А еще через пять дней в кровати аббата вновь оказался юноша. На этот раз им был Захария. Судья сдержал свое слово. После чисто формального судебного процесса, а котором полицейские дали благоприятные показания, Захария был освобожден.
Три дня и три ночи он беспробудно спал, поднимаясь только тогда, когда его будил аббат, чтобы покормить. Юноша был настолько ошеломлен и одурманен сном, что не сразу понял, где он. Ему казалось, что он в своей комнате в отцовском доме на Гентианском холме с Томом Пирсом, и он был счастлив до блаженства. Но Захария почувствовал себя не менее счастливым, хотя и был немного удивлен, когда наконец пришел в себя и понял, где он и кто за ним ухаживает.
— Я не могу спать в вашей кровати, сэр, — была его мгновенная реакция.
— Ты будешь спать там, где я скажу, — коротко ответил аббат. — Майкл делал то, что ему говорили, и ты будешь тоже.
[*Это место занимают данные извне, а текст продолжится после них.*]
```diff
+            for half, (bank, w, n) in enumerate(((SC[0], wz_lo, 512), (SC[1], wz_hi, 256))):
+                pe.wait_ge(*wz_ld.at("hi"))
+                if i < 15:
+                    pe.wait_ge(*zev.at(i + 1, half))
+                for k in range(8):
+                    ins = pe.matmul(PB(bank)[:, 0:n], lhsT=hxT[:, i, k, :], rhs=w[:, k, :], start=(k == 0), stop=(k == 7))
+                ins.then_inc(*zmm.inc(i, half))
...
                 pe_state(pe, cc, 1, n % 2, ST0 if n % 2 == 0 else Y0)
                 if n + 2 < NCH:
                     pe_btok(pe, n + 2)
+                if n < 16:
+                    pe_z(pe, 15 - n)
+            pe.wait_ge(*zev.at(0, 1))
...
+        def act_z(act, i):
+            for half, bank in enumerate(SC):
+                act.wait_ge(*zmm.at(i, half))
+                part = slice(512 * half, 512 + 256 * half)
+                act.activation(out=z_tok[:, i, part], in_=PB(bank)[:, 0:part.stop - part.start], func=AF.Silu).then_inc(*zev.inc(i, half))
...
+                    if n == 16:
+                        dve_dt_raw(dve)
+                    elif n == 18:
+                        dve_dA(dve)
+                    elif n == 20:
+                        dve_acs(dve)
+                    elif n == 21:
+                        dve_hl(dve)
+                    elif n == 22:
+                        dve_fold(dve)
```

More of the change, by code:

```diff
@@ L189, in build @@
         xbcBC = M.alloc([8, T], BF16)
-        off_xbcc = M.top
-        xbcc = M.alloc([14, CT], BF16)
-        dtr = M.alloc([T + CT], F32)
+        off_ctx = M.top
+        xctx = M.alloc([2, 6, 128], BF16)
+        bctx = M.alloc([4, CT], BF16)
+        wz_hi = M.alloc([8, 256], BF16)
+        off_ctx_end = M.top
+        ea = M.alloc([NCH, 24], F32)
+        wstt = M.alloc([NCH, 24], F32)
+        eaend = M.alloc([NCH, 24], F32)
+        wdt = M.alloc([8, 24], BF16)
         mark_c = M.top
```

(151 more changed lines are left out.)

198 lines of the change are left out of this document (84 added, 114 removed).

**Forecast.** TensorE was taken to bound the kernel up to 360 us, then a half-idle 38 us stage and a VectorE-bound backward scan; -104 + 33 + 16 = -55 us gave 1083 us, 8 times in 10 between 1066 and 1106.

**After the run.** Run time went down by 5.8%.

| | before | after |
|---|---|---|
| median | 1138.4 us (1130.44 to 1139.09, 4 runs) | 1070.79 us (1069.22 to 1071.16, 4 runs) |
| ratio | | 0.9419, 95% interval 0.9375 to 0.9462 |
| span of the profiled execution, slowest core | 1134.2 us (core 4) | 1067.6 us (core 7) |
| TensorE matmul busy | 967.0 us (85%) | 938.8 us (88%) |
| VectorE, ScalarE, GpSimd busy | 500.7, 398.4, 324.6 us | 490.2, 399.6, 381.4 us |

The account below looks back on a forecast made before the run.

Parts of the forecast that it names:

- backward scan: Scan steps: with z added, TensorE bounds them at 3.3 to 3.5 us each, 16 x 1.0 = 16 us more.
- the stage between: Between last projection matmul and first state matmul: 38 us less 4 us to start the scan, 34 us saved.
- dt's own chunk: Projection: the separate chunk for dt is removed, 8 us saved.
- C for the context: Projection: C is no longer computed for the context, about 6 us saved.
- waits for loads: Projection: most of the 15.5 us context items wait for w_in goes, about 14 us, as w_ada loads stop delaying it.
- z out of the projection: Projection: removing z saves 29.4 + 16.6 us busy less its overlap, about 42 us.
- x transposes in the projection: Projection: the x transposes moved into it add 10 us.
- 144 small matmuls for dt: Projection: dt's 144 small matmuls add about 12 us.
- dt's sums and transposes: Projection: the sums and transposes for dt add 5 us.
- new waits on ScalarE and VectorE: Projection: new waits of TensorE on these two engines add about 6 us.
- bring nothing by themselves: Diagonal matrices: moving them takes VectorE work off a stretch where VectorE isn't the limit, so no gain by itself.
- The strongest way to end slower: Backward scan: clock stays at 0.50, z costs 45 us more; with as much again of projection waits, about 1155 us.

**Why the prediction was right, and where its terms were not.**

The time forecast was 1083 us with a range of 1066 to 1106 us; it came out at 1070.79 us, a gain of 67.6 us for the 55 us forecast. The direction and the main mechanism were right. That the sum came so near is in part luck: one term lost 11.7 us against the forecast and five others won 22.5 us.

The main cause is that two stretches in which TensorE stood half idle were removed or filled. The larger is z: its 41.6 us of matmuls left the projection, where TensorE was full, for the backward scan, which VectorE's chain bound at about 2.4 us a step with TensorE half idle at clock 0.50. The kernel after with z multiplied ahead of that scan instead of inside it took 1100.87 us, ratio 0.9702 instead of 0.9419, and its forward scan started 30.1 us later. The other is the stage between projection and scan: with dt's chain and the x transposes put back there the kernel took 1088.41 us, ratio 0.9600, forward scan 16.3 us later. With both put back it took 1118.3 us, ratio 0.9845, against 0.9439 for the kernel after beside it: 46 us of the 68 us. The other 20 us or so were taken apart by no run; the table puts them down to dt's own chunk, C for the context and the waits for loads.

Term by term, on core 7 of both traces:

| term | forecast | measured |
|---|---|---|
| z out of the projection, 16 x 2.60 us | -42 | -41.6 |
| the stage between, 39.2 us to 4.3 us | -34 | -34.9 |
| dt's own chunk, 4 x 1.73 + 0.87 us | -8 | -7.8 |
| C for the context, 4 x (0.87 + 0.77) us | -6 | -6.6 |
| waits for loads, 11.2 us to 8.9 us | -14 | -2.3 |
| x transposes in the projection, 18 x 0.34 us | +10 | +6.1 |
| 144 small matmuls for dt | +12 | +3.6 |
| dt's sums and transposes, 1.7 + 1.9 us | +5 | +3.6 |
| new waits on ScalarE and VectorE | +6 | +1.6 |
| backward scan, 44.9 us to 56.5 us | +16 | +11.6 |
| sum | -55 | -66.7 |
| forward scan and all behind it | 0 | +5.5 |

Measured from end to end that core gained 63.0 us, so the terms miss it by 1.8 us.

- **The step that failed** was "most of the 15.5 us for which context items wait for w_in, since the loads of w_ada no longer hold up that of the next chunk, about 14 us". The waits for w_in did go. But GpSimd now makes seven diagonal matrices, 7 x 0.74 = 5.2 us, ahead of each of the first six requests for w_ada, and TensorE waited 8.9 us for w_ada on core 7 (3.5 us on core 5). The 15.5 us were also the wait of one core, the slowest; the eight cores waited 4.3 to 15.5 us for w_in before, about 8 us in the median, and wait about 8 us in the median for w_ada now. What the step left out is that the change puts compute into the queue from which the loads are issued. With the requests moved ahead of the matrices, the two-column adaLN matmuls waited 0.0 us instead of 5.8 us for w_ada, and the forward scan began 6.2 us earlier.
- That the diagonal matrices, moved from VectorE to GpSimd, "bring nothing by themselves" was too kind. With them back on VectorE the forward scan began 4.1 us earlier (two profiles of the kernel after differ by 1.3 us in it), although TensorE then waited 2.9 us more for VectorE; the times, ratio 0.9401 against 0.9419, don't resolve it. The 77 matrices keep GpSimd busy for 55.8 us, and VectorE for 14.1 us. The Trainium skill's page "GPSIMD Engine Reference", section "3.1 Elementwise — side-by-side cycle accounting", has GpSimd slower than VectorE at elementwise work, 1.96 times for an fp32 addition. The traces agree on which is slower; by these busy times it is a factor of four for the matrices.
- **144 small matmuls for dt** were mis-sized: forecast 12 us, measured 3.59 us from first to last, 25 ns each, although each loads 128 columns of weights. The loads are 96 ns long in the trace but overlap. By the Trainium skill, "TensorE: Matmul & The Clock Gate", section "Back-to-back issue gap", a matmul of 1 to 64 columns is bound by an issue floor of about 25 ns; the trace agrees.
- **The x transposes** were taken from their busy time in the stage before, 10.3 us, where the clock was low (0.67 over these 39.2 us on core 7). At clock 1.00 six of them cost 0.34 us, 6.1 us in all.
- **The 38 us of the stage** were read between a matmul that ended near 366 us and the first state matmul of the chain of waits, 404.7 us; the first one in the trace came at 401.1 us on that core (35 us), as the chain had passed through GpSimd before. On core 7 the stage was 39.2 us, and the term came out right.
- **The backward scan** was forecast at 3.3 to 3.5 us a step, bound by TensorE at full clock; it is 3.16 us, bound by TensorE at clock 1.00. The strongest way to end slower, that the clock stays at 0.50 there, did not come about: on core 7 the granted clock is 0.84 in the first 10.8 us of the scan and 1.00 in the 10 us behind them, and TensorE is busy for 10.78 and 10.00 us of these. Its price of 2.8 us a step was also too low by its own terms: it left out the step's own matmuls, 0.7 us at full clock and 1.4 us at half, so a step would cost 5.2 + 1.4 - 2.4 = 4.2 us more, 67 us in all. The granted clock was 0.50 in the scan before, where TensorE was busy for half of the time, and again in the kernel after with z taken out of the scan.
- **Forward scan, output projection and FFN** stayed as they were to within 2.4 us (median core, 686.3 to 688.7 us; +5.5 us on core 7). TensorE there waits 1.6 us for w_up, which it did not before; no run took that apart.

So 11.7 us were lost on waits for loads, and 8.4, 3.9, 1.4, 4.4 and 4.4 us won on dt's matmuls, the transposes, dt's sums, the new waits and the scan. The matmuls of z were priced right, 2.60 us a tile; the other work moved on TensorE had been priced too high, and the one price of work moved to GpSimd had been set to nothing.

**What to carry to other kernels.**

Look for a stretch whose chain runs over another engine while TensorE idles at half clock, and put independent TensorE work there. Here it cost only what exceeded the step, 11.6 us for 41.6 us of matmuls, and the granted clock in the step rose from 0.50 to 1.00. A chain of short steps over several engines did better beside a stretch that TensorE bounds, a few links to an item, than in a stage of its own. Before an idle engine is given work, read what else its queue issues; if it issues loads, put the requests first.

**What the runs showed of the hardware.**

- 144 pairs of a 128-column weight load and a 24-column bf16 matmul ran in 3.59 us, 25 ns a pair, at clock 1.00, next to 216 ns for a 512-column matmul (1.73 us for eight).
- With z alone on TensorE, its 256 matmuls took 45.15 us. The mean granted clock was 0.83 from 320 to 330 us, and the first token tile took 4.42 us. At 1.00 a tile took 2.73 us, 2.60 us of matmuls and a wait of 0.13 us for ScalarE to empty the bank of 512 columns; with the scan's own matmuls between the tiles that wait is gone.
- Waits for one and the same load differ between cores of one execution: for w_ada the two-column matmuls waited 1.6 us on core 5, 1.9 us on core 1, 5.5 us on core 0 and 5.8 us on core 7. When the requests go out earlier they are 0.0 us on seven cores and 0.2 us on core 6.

Захария улыбнулся и опять уснул, а аббат вышел купить баранины и овощей, чтобы хозяйка приготовила питательный бульон. Она совсем вышла из себя, узнав, что еще один больной юноша поселился в ее мансарде, и аббат теперь должен был сам ходить за покупками, чтобы успокоить ее, так же, как подметать пол и вытирать пыль в зеленой комнате. Он грустно улыбнулся себе, идя вдоль залитой солнцем улицы, неся в руке хозяйственную сумку и на минуту представляя себе взрыв хохота, которым встретил бы его доктор, если бы мог видеть его сейчас.